Circular observations
Selfies demonstrate one of the principal laws of physics, psychosocial development of teenagers and programming. The act of observation alters that which is being observed. It becomes more complicated if the observer is observing itself. As the observer changes, so might future observations particularly if the tool being used is known to impact the parameter that is being measured; rapidly one loses hope that any meaningful data will be obtained from such a direction of development. Sounds gibberish? Look at the collection of "duckfaces" on your teenage daughter's phone (if she ever lets you near it) and I am sure you will find no resemblance of those images to anyone you would recognise as your offspring.
Let's do it any way
It is so with programming. But let's not let that stop us from still trying eh? The problem I alluded to in my last blog post regarding memory leaks in some GUI back ends offers such an opportunity. I had observed these leaks when trying to use timers to do animations. The way these animations were created was by creating a simple svg file, and altering that file in Perl, saving it, and inserting that file into an image panel, and repeating. A slowdown was noted with some back-ends , and using top
, one can see the memory being consumed by that Perl interpreter process progressively rising.

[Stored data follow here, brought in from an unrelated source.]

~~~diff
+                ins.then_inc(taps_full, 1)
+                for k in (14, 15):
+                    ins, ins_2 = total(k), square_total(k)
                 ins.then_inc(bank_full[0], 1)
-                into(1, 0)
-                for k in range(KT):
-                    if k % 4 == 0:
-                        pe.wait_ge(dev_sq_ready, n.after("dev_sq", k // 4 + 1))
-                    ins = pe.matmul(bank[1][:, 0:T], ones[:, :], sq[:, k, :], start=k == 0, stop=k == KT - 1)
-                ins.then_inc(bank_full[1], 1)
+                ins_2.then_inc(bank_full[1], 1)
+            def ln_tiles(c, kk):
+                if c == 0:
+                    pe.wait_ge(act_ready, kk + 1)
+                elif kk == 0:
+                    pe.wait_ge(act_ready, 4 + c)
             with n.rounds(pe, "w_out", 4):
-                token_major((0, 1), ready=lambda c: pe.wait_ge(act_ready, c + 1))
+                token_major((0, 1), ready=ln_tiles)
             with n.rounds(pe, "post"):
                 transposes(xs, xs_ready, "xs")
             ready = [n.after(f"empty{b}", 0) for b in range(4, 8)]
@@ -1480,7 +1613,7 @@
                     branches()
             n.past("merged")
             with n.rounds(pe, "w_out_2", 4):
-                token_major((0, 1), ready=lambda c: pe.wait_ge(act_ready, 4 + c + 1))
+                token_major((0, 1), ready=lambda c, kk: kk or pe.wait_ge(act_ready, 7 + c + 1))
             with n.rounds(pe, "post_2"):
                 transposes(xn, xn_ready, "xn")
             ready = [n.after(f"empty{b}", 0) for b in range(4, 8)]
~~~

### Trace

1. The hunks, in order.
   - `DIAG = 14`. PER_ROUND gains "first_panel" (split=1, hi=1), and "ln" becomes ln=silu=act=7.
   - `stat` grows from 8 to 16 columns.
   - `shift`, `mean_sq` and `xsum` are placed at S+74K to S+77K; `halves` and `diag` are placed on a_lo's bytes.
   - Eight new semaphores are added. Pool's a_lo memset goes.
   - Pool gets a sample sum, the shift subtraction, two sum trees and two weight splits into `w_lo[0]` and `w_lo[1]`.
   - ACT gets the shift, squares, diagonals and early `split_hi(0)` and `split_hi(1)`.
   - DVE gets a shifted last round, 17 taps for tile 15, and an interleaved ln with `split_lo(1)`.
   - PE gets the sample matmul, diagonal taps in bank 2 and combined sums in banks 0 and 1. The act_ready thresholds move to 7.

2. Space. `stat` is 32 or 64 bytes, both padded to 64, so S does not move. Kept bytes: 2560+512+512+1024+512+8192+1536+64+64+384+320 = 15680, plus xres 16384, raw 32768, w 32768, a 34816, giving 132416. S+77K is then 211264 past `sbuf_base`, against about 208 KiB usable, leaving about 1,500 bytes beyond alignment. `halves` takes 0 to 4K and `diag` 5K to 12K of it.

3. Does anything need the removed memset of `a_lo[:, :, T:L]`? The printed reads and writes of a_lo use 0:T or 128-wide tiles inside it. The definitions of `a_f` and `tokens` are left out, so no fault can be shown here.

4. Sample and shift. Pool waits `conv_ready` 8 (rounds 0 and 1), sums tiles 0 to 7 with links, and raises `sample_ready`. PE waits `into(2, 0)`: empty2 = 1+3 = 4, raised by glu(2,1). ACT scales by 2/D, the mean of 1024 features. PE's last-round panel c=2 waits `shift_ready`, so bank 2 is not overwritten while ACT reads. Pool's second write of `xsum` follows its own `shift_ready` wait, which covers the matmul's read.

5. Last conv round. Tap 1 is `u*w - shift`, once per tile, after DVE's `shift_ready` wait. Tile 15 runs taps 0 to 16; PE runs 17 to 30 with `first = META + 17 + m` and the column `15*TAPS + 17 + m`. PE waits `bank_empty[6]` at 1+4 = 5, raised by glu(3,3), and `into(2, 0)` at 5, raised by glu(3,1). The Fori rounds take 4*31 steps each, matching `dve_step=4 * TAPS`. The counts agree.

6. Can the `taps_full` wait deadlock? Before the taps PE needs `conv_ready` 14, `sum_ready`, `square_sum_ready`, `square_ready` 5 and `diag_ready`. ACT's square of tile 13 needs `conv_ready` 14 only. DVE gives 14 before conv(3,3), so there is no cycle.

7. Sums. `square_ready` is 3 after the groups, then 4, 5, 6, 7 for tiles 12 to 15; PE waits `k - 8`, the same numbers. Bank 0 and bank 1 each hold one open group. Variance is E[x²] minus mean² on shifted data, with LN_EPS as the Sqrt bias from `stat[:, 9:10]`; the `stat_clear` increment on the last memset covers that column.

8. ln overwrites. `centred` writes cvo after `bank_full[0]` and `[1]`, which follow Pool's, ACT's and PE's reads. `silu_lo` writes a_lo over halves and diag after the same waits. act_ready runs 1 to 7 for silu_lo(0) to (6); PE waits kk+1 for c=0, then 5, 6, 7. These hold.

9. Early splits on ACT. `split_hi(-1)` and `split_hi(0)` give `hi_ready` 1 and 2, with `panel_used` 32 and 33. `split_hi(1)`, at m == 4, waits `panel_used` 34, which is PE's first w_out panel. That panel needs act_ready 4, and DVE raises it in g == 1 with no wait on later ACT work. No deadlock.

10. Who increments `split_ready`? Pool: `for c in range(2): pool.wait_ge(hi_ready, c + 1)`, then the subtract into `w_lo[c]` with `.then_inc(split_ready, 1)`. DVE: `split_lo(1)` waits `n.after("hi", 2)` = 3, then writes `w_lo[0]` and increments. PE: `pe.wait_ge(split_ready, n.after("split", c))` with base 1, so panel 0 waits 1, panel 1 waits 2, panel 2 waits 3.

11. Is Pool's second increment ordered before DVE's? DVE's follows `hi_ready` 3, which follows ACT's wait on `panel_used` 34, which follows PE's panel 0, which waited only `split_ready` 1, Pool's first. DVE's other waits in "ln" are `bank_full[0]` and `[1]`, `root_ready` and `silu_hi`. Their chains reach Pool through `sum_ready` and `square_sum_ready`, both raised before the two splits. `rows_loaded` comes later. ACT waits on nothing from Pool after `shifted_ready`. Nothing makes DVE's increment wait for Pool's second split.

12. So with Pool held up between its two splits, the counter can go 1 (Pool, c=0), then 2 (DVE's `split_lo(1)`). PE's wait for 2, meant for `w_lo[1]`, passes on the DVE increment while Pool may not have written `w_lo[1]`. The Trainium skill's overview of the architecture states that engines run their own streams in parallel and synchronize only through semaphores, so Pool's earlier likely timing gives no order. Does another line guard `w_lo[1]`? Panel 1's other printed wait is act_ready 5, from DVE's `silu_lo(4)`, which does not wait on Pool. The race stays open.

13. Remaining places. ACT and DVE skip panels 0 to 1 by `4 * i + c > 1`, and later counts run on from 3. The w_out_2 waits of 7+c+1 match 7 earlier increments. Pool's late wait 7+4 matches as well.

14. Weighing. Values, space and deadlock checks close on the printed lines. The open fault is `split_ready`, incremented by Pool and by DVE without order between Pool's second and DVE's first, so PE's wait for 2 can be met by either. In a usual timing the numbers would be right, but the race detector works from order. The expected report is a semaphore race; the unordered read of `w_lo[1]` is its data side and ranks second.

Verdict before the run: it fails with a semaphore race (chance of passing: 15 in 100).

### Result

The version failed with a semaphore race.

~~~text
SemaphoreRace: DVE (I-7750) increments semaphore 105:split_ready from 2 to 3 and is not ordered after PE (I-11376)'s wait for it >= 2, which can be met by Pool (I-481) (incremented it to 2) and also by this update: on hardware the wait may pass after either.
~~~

I want to automate this measurement, and visualise the output graphically. But I don't know the pid of the process until I start the application. But my application knows its own pid. And my application itself can generate graphics. It can measure how much memory it uses, storing the data captured in an expanding data structure (an array) using changing amounts of memory, and using a subroutine that takes time and memory itself. It can then generate an SVG chart which gets more data points added each cycle, saving it and reloading it using processes that itself are suspect in memory leaks, and finally rendering this graph on the leaky UI. A fun-filled fool's errand that may deliberately exaggerate leaks thus demonstrating and identifying problematic systems while not, at first glance, offering fine grained analysis.
The pmap <options> <pid>
system command (Linux).
$$
in Perl gives us the Process ID. Passing this as a parameter to pmap
delivers a running application's memory footprint. It not only describes the total memory it uses but also subdivides the amount by internal structures which may give more clues as to what may be hungry for RAM. We can (for now) discard all the extraneous data and focus on the last line of the output (containing the total memory used) and progressively generate a chart of the excess memory being used with each cycle within the application and deliver it to the image panel widget in the UI.
sub memRequired{
my $mr=`pmap $$`; # call pmap
$mr=(split('\n',$mr))[-1]; # get last line
$mr=~s/[^\d]//g; # just keep numeric portion
return 1*$mr;
}
Keeping an eye on the ball
The animation script from before is now modified to allow selection of which animation is being done. The animation may be stopped without stopping the timer, and It is also possible to overlay the chart on top of the other SVG animations already playing. So I have done a couple of simple tests. It is clear it is not the timer objects themselves that are directly involved in the memory leak. It is the Image panel update process. Tk and Wx need ImageMagick...but Tk leaks more than Wx. In these tests Qt appears the leakiest (Figure 1) although not obviously using ImageMagick.
GTK3 and GTK2 both lose no extra memory with SVG animations generally. The slideshow (jpg images once updated every second) appears to show transient extra memory used, going up in step wise fashion, as if dependent on the size of the image displayed (Figure 2).
For the backends that do use memory while playing SVG images there appears to be a consistent amounts of memory lost each time. The images have varying complexities, but this seems not to matter...all the svg images are 200px vs 200px. Most animations in these tests update 10 times per second, but clock and the slide show updates the frame once a second. Switching between the 1/10 sec and 1 sec produces a predictable patterns of memory leak.
I would like to see if there are other ways to put an image into a frame other than using Image::Magick. ImageMAgick does support a huge number of formats though. I would prefer to be able to migrate to Imager. This seems more tightly integratable into Perl.
Re-Entry of GUIDeFATE into CPAN
Any way the timer handling is now more or less uniformly supported across Gtk2, Gtk3, Qt, Wx and Tk. I would not use it for animations in anything other than using the Gtk2/3 options. GUIDeFATE for almost the last year has been not synced with CPAN. Version 0.13 will see it back on GitHub but with some changes. I will be removing the sub-modules from the base path into a folder of its own, so GFTk becomes GUIDeFATE::GFTk, starting 1st October. The latest version on GitHub will also be updated roughly at the same time.